这是因为一向鸽派的耶伦此番出人意料地放出狠话、做了强硬威胁,还是因为布林肯和奥斯汀即将带来更具对抗性的谈判问题,而令北京不得不在经济议题上服软、至少做虚与委蛇状?
致命的缺陷
一个合理的推测是,北京面临着召开“三中全会”的巨大压力,如何形成一个能被广泛接受却又不动及根本的所谓“重大改革方案”已经困扰了中国领导人半年多。对三年新冠疫情期间发动“动态清零”给人民带来巨大痛苦、给国际社会带来巨大动荡的中国领导人来说,他的政治地位远非外界想象的那么巩固,面临着一个对国家领导人来说可能算是致命的缺陷。
那就是,他在过去十二年里不仅消灭了体制的韧性、也是中共的活力,让这个体制越来越僵化,而且已经自我阉割了对未来的想象。理论上,正是这种想象力的丧失,才会驱使他们重拾过去二十年的海外倾销模式、继续以制造业为纲,并且陷入外界批评的“技术乌托邦”幻觉之中。那是他们对未来剩下的唯一的想象,如同刘慈欣创作的《三体》一般乏味,后者同样代表了中国工程师治国者贫乏的想象力。
这种想象力的贫乏,或许才是中国当下政治的致命陷阱。他们不仅阉割了知识分子和人民的自由和创造力,也阉割了自己的大脑。这种充斥虚无主义的政治决策和体制,在历史上,无不最终导向自毁,如同日本、德国发动大战前夕的狂热背后的虚无主义动力。

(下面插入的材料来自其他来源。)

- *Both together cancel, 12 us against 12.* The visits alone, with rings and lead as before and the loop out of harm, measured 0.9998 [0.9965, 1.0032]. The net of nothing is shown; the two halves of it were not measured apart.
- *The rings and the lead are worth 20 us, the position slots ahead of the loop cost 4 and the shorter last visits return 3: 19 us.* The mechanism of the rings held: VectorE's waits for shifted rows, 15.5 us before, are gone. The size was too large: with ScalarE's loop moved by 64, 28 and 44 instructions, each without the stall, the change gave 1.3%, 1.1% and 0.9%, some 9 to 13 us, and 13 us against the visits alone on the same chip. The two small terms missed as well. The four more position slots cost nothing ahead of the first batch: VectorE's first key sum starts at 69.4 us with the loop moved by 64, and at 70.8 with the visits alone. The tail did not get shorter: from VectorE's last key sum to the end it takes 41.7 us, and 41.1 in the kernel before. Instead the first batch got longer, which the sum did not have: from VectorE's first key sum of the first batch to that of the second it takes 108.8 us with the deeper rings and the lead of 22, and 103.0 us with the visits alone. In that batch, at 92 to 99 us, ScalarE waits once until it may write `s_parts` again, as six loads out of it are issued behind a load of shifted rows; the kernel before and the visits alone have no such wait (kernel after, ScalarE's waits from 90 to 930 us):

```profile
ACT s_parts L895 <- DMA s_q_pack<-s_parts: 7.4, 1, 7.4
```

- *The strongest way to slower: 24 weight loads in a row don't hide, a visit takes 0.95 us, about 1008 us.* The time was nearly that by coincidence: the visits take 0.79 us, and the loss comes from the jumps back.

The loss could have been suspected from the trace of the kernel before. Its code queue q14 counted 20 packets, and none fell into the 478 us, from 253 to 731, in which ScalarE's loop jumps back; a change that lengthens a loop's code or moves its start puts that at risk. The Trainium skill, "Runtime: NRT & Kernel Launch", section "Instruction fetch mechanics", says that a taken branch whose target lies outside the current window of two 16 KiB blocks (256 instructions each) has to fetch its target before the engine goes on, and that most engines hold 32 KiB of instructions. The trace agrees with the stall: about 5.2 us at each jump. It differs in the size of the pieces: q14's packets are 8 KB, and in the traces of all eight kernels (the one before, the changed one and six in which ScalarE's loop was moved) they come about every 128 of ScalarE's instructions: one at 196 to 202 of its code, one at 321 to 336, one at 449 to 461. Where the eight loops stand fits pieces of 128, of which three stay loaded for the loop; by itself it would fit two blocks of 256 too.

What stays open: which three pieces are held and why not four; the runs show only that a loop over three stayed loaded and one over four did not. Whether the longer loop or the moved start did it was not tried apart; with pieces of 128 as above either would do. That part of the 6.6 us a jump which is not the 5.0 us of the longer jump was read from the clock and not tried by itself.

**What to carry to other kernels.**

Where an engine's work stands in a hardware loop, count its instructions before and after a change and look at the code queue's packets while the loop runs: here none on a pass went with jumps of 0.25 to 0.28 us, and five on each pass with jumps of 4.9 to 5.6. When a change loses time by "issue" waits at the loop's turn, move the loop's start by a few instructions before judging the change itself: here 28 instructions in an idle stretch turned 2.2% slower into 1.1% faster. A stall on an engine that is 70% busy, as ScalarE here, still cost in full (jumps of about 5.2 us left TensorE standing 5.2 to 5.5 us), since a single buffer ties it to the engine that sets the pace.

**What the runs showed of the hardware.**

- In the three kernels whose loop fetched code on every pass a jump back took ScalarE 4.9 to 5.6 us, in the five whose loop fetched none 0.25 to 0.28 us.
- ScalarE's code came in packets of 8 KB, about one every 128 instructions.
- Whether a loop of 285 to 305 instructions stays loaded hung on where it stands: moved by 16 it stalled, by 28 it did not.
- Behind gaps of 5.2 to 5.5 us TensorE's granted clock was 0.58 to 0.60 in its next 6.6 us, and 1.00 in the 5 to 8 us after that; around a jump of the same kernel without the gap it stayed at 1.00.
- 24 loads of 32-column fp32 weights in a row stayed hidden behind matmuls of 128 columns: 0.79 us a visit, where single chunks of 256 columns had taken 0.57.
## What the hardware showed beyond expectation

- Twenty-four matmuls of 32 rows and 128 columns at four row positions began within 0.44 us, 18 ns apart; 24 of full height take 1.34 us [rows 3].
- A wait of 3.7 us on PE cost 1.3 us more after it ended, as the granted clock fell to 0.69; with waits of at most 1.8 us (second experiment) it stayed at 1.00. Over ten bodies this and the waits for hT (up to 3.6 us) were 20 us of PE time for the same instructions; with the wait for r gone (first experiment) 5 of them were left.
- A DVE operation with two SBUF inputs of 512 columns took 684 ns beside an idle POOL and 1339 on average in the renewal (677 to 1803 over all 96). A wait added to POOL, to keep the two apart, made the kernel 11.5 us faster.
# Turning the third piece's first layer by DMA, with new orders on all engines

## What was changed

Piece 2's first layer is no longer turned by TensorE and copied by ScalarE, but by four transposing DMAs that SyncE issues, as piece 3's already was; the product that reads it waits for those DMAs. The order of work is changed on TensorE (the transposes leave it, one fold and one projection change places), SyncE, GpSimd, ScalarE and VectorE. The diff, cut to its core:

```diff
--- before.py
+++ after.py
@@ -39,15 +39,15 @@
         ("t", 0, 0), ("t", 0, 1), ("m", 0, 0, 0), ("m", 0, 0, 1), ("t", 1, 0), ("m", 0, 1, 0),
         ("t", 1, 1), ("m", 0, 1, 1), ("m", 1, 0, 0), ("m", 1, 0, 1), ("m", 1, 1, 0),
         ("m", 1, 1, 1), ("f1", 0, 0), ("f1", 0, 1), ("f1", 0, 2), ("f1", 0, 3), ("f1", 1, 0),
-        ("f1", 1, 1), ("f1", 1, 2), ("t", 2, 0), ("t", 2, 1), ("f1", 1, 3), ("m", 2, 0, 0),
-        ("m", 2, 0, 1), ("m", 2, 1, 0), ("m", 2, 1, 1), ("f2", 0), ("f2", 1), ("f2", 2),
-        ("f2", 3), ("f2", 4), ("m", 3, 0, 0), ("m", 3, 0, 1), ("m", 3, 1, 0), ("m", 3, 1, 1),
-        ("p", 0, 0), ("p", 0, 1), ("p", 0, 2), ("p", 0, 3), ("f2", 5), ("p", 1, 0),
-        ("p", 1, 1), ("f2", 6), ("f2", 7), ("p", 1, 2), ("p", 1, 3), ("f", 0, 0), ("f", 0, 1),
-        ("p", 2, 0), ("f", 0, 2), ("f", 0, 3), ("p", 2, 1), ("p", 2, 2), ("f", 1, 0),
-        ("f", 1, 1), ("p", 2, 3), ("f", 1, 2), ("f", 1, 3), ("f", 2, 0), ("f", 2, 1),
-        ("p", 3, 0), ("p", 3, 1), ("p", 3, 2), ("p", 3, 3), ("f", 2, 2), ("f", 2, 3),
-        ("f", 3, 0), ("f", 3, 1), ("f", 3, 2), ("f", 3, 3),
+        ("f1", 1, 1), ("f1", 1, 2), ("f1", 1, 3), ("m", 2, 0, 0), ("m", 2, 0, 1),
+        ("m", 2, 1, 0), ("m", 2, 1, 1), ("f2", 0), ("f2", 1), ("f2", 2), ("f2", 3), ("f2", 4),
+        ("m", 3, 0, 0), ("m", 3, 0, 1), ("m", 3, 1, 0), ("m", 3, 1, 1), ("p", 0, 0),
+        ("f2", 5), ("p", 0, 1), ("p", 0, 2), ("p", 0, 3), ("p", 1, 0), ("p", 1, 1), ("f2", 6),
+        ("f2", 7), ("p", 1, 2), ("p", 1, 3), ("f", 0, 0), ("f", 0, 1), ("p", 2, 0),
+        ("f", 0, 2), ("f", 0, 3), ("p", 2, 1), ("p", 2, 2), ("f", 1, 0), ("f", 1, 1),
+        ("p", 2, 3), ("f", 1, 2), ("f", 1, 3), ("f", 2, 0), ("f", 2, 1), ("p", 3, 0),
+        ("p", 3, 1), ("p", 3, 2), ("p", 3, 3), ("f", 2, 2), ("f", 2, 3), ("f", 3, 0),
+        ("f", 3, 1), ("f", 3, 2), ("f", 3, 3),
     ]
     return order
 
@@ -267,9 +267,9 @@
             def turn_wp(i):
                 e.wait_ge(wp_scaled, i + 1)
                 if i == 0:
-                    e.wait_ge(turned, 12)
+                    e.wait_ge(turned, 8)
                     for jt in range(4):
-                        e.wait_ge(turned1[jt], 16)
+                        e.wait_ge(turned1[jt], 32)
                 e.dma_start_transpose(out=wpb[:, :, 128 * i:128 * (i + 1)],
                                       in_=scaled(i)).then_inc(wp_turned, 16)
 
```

或许因此,当这些虚无主义精英们不愿意走出去,宁愿坐在钓鱼台等待美国官员来朝,即便他们口头上如何抵制所谓教师爷,也不得不受制于远道而来的美国同僚们对世界未来或者风险的分析。资深经济学家和美联储主席出身的耶伦,面对缺乏留美背景的中国新一批经济官员,也有着足够的话语影响力,无需布林肯和奥斯汀在俄罗斯、南中国海问题的敲打。

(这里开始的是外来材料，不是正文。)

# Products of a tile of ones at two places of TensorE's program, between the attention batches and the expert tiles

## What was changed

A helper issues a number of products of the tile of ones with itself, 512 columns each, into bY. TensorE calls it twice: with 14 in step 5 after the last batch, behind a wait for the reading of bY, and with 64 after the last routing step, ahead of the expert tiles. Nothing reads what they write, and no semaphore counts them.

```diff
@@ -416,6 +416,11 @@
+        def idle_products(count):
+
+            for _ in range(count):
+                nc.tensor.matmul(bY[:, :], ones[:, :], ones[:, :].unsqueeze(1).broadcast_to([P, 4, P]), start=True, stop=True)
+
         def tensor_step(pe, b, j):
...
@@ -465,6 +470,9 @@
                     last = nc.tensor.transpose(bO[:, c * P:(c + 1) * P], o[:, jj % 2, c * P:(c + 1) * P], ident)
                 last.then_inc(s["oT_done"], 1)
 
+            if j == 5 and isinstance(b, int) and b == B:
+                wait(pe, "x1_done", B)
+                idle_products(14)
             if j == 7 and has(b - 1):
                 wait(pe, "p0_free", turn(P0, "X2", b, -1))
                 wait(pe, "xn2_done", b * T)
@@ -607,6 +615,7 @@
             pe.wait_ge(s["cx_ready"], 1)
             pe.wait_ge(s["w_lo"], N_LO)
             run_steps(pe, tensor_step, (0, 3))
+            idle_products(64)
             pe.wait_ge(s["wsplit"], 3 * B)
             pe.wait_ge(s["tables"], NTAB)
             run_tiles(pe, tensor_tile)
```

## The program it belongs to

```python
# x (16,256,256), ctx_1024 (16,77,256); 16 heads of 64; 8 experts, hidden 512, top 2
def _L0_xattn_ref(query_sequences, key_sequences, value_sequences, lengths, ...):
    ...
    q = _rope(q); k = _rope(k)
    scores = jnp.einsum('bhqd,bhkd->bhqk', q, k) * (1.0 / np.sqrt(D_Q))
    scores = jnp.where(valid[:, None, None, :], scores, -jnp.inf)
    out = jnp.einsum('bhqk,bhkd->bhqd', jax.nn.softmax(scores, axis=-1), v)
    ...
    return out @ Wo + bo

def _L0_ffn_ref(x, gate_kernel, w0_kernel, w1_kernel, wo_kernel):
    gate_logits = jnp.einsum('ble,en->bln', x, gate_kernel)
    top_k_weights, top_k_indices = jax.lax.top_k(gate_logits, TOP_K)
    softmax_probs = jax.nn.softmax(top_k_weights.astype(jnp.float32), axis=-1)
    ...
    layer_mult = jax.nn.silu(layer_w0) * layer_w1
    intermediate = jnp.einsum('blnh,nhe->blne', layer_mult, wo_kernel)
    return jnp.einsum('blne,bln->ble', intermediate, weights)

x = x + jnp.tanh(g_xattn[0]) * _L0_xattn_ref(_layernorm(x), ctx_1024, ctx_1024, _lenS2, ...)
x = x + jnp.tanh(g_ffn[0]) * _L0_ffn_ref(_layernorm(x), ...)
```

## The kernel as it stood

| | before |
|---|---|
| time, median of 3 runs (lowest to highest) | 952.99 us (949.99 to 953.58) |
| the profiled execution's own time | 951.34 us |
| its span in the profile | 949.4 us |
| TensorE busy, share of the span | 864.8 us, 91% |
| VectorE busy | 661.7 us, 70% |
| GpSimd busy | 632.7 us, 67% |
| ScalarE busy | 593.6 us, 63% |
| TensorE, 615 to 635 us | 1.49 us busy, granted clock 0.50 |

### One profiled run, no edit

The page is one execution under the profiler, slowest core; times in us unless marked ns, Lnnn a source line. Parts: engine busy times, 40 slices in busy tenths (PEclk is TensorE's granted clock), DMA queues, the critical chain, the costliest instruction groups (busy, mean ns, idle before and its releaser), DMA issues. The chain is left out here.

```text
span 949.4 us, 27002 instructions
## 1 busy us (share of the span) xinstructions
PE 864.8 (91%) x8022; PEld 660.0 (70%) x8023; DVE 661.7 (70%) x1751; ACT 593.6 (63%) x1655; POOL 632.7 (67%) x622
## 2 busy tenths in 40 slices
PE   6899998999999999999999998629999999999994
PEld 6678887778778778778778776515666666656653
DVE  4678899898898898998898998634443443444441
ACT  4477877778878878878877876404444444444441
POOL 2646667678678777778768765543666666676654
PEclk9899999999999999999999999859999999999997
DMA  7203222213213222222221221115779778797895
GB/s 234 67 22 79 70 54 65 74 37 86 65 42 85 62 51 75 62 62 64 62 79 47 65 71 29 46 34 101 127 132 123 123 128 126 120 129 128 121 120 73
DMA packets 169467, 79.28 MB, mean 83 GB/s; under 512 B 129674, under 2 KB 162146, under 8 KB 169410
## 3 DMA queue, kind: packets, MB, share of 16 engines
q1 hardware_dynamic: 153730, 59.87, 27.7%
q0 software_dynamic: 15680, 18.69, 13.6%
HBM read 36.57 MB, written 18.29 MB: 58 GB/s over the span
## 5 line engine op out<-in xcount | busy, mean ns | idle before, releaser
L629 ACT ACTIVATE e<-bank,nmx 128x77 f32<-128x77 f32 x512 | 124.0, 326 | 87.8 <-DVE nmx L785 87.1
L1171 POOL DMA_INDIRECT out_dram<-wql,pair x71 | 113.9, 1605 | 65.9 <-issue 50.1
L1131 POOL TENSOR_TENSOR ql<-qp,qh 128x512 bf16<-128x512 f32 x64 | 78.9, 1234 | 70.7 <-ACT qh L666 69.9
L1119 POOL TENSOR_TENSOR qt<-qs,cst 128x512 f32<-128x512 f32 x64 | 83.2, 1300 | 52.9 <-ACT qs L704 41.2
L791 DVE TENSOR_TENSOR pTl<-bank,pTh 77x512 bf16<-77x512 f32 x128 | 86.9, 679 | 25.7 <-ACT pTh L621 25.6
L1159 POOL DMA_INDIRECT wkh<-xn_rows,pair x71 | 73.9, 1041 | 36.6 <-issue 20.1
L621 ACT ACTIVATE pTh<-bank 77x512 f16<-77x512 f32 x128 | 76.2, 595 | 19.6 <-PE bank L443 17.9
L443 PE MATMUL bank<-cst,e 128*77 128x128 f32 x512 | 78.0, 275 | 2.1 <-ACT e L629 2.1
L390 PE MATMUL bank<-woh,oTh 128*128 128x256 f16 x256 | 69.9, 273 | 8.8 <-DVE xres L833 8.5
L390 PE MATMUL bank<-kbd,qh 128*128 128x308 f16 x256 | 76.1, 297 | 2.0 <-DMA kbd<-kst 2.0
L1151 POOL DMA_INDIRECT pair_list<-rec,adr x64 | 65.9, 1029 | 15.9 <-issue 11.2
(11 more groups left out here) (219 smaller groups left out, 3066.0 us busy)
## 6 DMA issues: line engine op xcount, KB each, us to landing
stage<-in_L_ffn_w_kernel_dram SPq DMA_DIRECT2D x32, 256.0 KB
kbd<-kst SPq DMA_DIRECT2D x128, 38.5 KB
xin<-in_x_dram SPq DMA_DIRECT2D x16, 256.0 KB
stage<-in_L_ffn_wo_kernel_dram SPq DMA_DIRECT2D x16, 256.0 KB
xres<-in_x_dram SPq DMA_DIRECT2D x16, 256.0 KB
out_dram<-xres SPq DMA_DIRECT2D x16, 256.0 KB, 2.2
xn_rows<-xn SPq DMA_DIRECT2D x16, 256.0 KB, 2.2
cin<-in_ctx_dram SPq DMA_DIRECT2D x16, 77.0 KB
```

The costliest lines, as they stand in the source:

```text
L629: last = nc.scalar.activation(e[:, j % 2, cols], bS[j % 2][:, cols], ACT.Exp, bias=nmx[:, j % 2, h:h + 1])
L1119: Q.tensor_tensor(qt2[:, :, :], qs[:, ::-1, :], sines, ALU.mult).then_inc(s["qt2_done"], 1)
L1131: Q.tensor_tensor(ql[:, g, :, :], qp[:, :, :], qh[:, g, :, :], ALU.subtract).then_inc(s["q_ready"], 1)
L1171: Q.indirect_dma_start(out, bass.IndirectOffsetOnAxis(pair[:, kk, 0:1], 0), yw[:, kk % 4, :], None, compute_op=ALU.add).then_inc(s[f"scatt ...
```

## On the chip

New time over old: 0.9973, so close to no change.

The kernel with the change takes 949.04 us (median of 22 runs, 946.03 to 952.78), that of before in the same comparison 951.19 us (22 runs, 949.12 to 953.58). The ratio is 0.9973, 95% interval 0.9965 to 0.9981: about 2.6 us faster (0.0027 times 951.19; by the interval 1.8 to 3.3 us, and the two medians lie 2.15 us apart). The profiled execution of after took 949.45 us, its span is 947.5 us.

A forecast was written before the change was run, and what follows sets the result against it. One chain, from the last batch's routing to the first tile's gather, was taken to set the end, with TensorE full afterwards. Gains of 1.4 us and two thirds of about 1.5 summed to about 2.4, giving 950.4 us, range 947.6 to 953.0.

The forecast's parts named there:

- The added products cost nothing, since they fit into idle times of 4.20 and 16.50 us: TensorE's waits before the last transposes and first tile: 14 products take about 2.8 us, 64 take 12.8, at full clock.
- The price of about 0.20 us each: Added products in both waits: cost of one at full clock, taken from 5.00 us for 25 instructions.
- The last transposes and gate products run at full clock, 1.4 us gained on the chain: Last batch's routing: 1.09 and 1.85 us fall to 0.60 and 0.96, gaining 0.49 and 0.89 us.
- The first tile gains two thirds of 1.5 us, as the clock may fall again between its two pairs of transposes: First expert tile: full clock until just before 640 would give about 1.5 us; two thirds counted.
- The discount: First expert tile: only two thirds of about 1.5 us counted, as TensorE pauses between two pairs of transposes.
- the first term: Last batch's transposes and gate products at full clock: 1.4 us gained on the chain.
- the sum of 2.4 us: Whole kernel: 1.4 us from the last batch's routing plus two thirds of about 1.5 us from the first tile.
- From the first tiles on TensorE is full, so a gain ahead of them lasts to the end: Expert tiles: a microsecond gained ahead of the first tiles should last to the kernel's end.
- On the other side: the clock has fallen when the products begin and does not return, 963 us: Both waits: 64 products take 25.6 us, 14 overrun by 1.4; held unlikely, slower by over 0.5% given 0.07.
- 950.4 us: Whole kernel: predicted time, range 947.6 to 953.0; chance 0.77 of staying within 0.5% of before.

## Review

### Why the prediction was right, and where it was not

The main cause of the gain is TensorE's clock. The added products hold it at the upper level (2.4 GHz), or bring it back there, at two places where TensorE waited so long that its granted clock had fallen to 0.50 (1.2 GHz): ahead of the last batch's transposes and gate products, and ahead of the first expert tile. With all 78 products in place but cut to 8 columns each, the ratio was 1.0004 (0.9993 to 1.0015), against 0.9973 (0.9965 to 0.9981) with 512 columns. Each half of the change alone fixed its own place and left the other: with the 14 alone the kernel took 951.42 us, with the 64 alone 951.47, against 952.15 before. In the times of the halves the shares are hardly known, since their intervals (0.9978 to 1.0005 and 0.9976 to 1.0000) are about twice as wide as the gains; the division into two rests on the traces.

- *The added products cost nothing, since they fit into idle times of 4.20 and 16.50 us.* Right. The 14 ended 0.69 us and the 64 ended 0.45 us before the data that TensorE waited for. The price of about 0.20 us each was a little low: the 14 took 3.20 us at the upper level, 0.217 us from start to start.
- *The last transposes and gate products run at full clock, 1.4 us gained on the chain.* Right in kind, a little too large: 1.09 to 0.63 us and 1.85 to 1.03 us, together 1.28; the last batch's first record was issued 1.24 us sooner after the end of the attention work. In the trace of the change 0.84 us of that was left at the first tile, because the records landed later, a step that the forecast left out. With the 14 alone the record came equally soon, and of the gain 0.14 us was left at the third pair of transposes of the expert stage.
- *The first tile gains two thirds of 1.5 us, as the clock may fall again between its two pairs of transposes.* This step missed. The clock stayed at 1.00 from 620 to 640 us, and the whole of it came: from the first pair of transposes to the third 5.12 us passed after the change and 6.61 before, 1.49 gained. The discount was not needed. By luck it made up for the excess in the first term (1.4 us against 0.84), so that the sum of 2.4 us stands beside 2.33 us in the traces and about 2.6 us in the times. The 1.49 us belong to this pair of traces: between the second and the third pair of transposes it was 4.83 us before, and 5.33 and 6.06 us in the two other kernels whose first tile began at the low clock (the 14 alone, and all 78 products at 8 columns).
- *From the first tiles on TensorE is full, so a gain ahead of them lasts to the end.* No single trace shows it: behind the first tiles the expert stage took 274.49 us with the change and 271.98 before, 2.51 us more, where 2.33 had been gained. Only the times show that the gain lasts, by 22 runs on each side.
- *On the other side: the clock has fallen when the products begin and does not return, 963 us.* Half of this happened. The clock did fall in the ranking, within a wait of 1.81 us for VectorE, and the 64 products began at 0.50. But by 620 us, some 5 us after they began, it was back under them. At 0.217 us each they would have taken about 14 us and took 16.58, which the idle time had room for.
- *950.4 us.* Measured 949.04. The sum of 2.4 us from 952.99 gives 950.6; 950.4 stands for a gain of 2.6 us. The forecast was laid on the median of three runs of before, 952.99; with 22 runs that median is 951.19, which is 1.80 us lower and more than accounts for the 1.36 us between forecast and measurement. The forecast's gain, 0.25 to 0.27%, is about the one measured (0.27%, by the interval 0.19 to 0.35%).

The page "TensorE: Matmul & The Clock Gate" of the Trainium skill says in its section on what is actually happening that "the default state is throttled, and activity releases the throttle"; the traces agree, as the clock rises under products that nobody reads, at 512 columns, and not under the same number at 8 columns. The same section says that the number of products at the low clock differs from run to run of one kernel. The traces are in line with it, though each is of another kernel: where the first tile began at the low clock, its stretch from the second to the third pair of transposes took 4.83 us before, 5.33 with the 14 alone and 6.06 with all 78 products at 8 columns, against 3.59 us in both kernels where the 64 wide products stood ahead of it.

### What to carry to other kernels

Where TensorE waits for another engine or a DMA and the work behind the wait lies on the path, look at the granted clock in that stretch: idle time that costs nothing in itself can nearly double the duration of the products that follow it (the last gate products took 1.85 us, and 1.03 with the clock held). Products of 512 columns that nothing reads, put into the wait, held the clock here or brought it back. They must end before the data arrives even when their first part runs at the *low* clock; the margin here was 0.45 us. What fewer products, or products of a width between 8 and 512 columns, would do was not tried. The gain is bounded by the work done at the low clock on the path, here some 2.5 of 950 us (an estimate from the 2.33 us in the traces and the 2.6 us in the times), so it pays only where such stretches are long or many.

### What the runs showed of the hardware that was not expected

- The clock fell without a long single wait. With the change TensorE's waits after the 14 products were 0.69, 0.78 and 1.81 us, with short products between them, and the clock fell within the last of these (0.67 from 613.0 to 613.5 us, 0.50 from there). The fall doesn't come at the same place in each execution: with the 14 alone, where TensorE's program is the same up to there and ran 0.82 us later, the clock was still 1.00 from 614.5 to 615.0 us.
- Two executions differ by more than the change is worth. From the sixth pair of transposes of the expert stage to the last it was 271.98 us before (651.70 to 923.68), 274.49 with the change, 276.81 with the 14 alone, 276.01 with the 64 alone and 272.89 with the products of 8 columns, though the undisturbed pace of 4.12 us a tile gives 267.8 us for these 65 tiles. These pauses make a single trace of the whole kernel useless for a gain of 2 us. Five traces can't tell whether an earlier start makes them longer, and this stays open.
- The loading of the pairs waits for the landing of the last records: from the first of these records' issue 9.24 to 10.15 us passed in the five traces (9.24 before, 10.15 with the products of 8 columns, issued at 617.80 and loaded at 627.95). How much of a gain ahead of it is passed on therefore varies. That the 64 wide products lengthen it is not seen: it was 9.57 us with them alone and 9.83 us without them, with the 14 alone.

这种相比中国商品倾销而言的外交沟通,在中国古话里,叫外来的和尚好念经,而在中共熟悉的马克思主义理论史中叫作“哲学的贫困”。曾几何时,北京大力鼓吹的“伟大斗争”就此陷入到了马克思曾经批评的“贫困哲学”陷阱中。从长期来说,这种贫困或许还会继续产生非理性的决定,但是在晓以利害的面对面交流之下,贫困的人们暂时得救了。对这些经济官僚来说,他们唯一的恐惧就是美中经济脱钩,那对中国、对他们都意味着灾难。这是他们和中国领导人的区别。而后者单方面发动的经济战争,也就是新质生产力战略,在欧美社会即将展开的激烈对抗后,或许很快又将烂尾,成为中国无数次烂尾工程的最新一个。
在这个意义上,耶伦以她的财长身份,为了遏制一场刚刚发动的经济战争,做出了绝不妥协的努力。相比慕尼黑协议对纳粹德国冒险的鼓励,耶伦正在改写历史。